Companies asked to spill the beans on gas emissions

A lack of meaningful data means even the most well-intentioned investor is faced with difficulties when looking to back companies making every effort to lower their emissions, according to an influential alliance of financiers.


The Carbon Disclosure Project (CDP) has published a report looking at information on carbon emissions from the FTSE350, the biggest 350 companies listed on the London Stock Exchange.

It examines how willing companies were to provide this information, whether they were prepared for it to be released into the public domain and whether the figures could be backed up by hard, quantifiable evidence.

The CDP is an increasingly powerful force in the money markets, boasting a membership that reads like an international who’s who of well-known banks, pension funds and insurers and a total of over $31 trillion in assets.

Several of the CDP’s findings confirm what might be expected – larger companies are more prepared to be open about their emissions than smaller ones and those who have been approached by the CDP in previous years are in a better position to report than those who are contacted for the first time.

But the document also highlights the fact that a surprising number of companies are either unprepared to supply emissions data, or more worrying still, incapable of doing so.

And of those who are prepared to provide potential investors with the information, a startling number – almost a third – specifically asked the figures to remain between themselves and not be publicised.

According to the report, which has the backing of big names such as the HSBC, Deutche Bank and the Banque Nationale de Paris (BNP), ‘all things being equal investors will increasingly express a preference for companies that emit less carbon’ which means controlling greenhouse gases will become an increasingly powerful financial driver.
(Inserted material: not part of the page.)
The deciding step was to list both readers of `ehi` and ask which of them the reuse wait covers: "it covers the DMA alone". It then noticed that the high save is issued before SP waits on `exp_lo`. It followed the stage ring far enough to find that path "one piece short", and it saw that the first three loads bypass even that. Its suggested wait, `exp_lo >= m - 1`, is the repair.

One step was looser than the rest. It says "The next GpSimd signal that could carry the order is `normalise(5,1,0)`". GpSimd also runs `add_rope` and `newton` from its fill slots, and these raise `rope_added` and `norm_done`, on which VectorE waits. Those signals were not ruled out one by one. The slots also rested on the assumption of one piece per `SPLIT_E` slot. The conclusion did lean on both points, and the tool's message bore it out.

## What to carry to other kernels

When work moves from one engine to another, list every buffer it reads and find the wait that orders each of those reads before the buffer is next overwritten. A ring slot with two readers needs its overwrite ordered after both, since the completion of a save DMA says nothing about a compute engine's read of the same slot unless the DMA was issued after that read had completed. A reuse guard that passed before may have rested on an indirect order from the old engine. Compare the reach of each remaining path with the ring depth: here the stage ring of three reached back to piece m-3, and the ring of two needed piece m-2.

While many companies are devoting considerable resources to meeting the demands of investors to provide emissions data, the report continues, they are missing an opportunity publishing disclosures that lack sufficient detail to allow them to be compared in any meaningful way with those released by their competition.

“Companies that have successful strategies leading to reductions in carbon emissions…are unable to unequivocally in relation to competitors in the absence of comparable, standardised measures,” it says.

“This absence of comparable statistics also allows companies that choose not to institute policies and strategies to reduce their dependency on carbon emissions to avoid investor criticism.”

Not only that, it goes on, but investors presented with glossy but insubstantial reports run the risk of being mislead.

“Concerned responsible investors are vulnerable to ‘green wash’ when reporting consists of vague qualitative disclosures from equally concerned companies about the issue of climate change,” it says, and: “The absence of reliable data makes it difficult for markets to take account of carbon emissions.”

The full report, and those looking at the broader FTSE500 and Asian markets, can be found on the CDP’s website.